Slow Pan 5pm to 9pm

Karen Henderson

(2010-2011)

Presented by the Blackwood Gallery

September 11, 2010 – May 1, 2011

Curated by Christof Migone

There is a delicate form of the empirical which identifies itself so intimately with its object that it thereby becomes theory.
                              —Goethe

Karen Henderson photographs time.

Henderson utilizes finely focused strategies to capture time’s passing. Her enterprise, as Goethe alludes above, is subtly yet resolutely empirical. Time, image, and location conflate here in a work rendered fully viewable only once the four hours it condenses have been factored in. The image functions as a scanner of time, from left to right, from 5pm to 9pm, from day to night. The instantaneous moment usually associated with a photographic image is stretched until it is able to effuse a duration considerably longer than an instant. Slow and enduring is the operating paradigm for this photographic method.

The complexity of the seemingly straightforward image lies in its layered shifts. The aforementioned temporal layer is adjoined by at least three additional plays.

First, the self-referential image reduces the scale of what it represents in order to fit into itself. In other words, the framing enables the concrete wall surrounding the billboard to be absorbed into the image.

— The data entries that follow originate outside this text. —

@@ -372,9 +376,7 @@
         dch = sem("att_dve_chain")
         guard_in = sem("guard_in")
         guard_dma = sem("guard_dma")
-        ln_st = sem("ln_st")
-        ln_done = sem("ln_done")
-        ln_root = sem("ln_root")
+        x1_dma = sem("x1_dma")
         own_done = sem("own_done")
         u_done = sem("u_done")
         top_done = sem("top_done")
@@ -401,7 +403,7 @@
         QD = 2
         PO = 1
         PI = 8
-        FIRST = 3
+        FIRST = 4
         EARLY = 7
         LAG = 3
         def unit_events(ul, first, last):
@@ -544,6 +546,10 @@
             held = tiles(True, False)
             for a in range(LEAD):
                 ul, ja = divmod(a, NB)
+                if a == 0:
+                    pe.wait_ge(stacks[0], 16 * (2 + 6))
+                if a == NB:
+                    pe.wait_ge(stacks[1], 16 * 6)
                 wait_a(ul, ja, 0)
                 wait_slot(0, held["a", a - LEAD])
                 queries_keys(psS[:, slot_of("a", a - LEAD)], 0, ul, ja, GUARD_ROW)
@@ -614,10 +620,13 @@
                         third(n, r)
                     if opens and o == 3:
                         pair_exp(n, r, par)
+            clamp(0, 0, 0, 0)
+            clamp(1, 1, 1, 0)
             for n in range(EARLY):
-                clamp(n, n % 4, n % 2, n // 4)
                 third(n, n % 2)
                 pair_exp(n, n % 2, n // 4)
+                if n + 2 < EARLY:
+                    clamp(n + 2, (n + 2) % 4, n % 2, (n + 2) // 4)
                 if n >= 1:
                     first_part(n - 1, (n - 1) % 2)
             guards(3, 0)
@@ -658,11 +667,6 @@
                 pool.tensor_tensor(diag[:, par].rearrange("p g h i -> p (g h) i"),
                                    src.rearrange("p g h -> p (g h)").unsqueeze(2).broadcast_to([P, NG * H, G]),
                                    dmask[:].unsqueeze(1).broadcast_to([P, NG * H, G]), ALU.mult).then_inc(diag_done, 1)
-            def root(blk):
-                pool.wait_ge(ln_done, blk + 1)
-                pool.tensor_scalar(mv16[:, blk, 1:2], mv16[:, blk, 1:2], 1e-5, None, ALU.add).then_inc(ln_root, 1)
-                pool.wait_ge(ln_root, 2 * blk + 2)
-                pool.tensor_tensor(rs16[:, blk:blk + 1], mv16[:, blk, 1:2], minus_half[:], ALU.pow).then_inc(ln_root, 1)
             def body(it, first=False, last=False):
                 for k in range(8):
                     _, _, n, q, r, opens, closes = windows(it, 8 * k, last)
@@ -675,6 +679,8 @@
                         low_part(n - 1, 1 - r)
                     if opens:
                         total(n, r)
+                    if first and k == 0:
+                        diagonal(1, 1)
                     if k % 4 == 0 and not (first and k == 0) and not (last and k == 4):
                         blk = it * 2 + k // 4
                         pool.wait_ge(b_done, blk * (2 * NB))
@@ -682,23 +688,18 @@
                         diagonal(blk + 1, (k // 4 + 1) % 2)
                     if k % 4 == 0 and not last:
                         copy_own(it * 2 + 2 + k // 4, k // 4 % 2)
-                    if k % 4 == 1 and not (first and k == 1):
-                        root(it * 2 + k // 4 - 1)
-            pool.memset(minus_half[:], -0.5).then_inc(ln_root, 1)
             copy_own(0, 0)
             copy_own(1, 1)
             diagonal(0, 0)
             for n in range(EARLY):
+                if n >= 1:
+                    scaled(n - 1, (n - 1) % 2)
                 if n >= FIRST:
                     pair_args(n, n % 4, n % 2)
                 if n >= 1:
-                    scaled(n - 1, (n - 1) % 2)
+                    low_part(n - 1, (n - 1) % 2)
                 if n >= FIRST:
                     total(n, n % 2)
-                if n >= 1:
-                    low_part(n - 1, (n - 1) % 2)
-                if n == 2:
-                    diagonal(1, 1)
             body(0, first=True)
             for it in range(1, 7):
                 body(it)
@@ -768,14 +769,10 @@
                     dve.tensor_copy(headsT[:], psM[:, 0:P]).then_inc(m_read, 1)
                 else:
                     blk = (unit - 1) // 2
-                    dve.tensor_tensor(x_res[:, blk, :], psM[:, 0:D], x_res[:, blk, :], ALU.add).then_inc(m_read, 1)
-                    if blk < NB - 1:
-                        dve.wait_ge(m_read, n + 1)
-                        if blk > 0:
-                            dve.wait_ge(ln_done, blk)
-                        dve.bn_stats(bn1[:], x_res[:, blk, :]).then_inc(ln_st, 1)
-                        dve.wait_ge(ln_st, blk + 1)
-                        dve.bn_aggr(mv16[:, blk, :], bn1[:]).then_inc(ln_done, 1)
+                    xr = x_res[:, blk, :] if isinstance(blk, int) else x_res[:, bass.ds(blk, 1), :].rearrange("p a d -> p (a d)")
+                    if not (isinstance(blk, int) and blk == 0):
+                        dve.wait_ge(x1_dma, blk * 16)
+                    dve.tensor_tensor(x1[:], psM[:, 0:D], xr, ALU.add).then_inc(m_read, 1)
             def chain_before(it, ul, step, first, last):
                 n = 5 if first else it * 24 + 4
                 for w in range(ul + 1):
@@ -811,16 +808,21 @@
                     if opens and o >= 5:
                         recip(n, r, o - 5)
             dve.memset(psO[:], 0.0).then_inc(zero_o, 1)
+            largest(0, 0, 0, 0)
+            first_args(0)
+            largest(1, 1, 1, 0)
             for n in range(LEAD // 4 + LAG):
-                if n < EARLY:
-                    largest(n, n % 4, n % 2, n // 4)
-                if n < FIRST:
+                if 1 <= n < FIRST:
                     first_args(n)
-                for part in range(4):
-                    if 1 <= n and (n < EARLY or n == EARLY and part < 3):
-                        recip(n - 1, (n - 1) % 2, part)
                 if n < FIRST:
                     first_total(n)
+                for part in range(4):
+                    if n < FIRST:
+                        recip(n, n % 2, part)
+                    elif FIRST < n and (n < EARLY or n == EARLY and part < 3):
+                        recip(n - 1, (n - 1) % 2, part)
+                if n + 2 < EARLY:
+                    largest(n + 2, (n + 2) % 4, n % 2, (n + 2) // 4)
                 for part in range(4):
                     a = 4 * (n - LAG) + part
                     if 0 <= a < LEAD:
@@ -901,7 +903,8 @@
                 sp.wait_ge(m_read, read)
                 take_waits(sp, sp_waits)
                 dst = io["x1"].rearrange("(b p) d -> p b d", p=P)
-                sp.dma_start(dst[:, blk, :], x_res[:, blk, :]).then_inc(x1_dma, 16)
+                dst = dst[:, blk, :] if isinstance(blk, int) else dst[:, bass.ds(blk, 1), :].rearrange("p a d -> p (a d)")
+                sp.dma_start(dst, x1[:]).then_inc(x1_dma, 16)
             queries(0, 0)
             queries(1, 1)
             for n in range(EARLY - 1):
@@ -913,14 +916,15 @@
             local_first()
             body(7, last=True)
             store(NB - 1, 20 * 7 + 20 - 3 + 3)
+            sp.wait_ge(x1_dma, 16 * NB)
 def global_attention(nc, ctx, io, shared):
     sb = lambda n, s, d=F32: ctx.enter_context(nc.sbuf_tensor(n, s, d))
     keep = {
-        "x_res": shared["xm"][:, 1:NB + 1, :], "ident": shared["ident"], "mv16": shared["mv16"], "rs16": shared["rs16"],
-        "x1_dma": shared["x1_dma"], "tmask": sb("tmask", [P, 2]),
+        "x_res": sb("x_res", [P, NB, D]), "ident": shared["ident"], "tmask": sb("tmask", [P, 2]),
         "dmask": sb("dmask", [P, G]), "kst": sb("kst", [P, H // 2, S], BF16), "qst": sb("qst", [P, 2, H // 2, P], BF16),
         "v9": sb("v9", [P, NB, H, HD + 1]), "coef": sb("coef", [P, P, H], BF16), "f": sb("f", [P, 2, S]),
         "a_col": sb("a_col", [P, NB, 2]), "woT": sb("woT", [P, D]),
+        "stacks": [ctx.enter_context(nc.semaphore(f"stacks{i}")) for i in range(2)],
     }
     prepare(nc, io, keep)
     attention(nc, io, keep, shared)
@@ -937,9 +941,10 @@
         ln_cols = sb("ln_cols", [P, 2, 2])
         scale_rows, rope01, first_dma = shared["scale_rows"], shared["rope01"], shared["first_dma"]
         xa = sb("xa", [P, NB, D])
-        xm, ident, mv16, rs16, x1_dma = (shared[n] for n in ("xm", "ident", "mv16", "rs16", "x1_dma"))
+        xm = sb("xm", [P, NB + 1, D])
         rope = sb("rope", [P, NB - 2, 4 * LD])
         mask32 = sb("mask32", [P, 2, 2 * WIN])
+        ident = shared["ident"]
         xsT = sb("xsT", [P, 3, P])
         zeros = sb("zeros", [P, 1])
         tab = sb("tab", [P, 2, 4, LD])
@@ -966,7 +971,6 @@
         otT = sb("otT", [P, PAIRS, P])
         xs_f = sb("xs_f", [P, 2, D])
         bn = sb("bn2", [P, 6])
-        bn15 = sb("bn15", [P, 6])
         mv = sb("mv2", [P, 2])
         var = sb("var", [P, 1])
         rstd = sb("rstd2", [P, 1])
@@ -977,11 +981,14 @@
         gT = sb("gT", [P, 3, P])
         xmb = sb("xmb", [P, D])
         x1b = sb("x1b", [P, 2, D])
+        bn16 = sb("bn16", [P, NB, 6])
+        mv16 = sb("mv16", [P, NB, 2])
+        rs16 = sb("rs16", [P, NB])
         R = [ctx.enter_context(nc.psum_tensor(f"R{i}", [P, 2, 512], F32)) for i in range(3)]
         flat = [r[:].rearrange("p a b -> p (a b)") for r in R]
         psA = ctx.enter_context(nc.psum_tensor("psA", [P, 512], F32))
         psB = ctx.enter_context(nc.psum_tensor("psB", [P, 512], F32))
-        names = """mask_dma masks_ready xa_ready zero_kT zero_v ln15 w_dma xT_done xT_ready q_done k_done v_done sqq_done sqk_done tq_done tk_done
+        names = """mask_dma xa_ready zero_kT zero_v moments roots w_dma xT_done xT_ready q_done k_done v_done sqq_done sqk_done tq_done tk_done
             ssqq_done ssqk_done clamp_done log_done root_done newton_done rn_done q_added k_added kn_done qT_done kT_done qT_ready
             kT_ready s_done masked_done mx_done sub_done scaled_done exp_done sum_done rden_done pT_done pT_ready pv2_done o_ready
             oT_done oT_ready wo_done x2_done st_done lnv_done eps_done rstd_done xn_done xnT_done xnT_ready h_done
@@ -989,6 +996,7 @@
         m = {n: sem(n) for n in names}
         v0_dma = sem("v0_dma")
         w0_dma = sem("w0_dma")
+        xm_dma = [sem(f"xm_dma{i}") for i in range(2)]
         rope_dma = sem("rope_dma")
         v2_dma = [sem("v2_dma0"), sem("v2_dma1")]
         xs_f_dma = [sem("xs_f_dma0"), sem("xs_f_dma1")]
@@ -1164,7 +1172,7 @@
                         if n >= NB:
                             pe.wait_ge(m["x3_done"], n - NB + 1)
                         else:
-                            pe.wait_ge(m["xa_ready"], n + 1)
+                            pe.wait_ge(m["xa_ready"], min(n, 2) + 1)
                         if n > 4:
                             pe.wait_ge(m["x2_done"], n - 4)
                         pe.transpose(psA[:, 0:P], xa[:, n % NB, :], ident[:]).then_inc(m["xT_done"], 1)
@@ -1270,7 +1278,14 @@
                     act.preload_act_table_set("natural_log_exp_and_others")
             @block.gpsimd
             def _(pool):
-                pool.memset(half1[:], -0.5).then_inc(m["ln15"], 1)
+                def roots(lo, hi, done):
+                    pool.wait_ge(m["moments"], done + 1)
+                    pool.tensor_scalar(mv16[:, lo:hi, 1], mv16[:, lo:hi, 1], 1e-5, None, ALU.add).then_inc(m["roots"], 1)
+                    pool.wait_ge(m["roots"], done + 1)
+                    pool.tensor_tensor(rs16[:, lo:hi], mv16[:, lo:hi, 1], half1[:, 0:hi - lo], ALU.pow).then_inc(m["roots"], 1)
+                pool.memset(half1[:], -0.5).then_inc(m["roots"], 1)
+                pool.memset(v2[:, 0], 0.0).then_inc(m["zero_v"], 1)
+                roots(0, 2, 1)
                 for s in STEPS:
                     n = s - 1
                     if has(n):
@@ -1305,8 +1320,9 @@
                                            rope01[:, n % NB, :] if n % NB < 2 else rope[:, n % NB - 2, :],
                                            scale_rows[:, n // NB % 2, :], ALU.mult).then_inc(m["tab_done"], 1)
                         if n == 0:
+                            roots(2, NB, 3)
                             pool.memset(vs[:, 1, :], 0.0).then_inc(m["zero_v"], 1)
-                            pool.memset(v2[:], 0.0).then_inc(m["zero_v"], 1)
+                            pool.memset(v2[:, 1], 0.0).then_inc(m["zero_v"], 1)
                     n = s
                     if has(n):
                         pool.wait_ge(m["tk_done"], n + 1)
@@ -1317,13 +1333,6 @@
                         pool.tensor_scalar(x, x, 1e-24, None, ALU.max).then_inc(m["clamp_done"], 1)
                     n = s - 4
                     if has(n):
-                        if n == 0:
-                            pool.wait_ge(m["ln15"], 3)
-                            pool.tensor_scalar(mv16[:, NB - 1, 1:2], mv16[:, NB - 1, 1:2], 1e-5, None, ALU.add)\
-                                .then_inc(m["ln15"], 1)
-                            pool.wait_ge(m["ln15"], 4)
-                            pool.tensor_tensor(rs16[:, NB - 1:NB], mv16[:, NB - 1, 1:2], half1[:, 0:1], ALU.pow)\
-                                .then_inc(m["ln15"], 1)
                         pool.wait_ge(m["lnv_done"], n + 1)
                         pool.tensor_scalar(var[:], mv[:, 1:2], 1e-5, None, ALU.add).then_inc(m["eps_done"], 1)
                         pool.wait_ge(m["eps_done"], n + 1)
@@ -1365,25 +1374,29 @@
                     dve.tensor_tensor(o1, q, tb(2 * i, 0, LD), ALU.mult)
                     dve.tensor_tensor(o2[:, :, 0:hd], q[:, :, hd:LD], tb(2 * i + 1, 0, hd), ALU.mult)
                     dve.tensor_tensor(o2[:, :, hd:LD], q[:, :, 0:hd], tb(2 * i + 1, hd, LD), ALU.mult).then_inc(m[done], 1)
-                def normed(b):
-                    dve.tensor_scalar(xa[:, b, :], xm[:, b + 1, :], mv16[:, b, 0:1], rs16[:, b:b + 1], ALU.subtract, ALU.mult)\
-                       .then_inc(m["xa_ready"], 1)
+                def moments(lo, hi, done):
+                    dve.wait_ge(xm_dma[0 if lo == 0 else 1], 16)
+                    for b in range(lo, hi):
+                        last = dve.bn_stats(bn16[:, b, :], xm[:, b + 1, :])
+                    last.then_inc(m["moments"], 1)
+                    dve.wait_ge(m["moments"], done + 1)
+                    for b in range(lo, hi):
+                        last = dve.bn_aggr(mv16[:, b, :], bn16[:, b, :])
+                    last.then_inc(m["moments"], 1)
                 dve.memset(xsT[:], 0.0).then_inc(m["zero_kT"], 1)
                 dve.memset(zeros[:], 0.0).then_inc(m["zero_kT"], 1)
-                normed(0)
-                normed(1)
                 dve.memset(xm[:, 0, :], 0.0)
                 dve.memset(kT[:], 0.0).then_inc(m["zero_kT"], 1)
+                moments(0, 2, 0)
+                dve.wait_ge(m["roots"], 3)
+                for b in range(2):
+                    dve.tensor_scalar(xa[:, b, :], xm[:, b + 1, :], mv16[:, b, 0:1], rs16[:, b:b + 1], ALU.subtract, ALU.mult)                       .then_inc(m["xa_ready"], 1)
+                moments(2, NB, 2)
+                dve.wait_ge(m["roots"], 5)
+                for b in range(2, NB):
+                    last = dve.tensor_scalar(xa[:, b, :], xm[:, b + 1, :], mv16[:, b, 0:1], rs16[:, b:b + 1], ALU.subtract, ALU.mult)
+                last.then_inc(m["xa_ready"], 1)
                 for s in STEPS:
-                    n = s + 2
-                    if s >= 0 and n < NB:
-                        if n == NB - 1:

Second, there’s a doubling where the fluorescents which produce the artificial light in this image now light the image of themselves. In fact, their unrelenting constancy (in contrast to the fading natural light which produces the pan referenced in the work’s title) produces a brightness that obliterates the image. The fluorescents therefore shine through a pure white series of pixeless horizontal strips of plexiglass; in short they constitute stripes of non-image within the image.

Third, the 4-hour light shift arrested in the image coexists within a 24-hour cycle exterior context of shifting shadows and mirrored angles.

During the day, the billboard clearly announces its self-referential specificity.

At night the piece glows like a beacon, still in slow mode but commanding an undeniable presence.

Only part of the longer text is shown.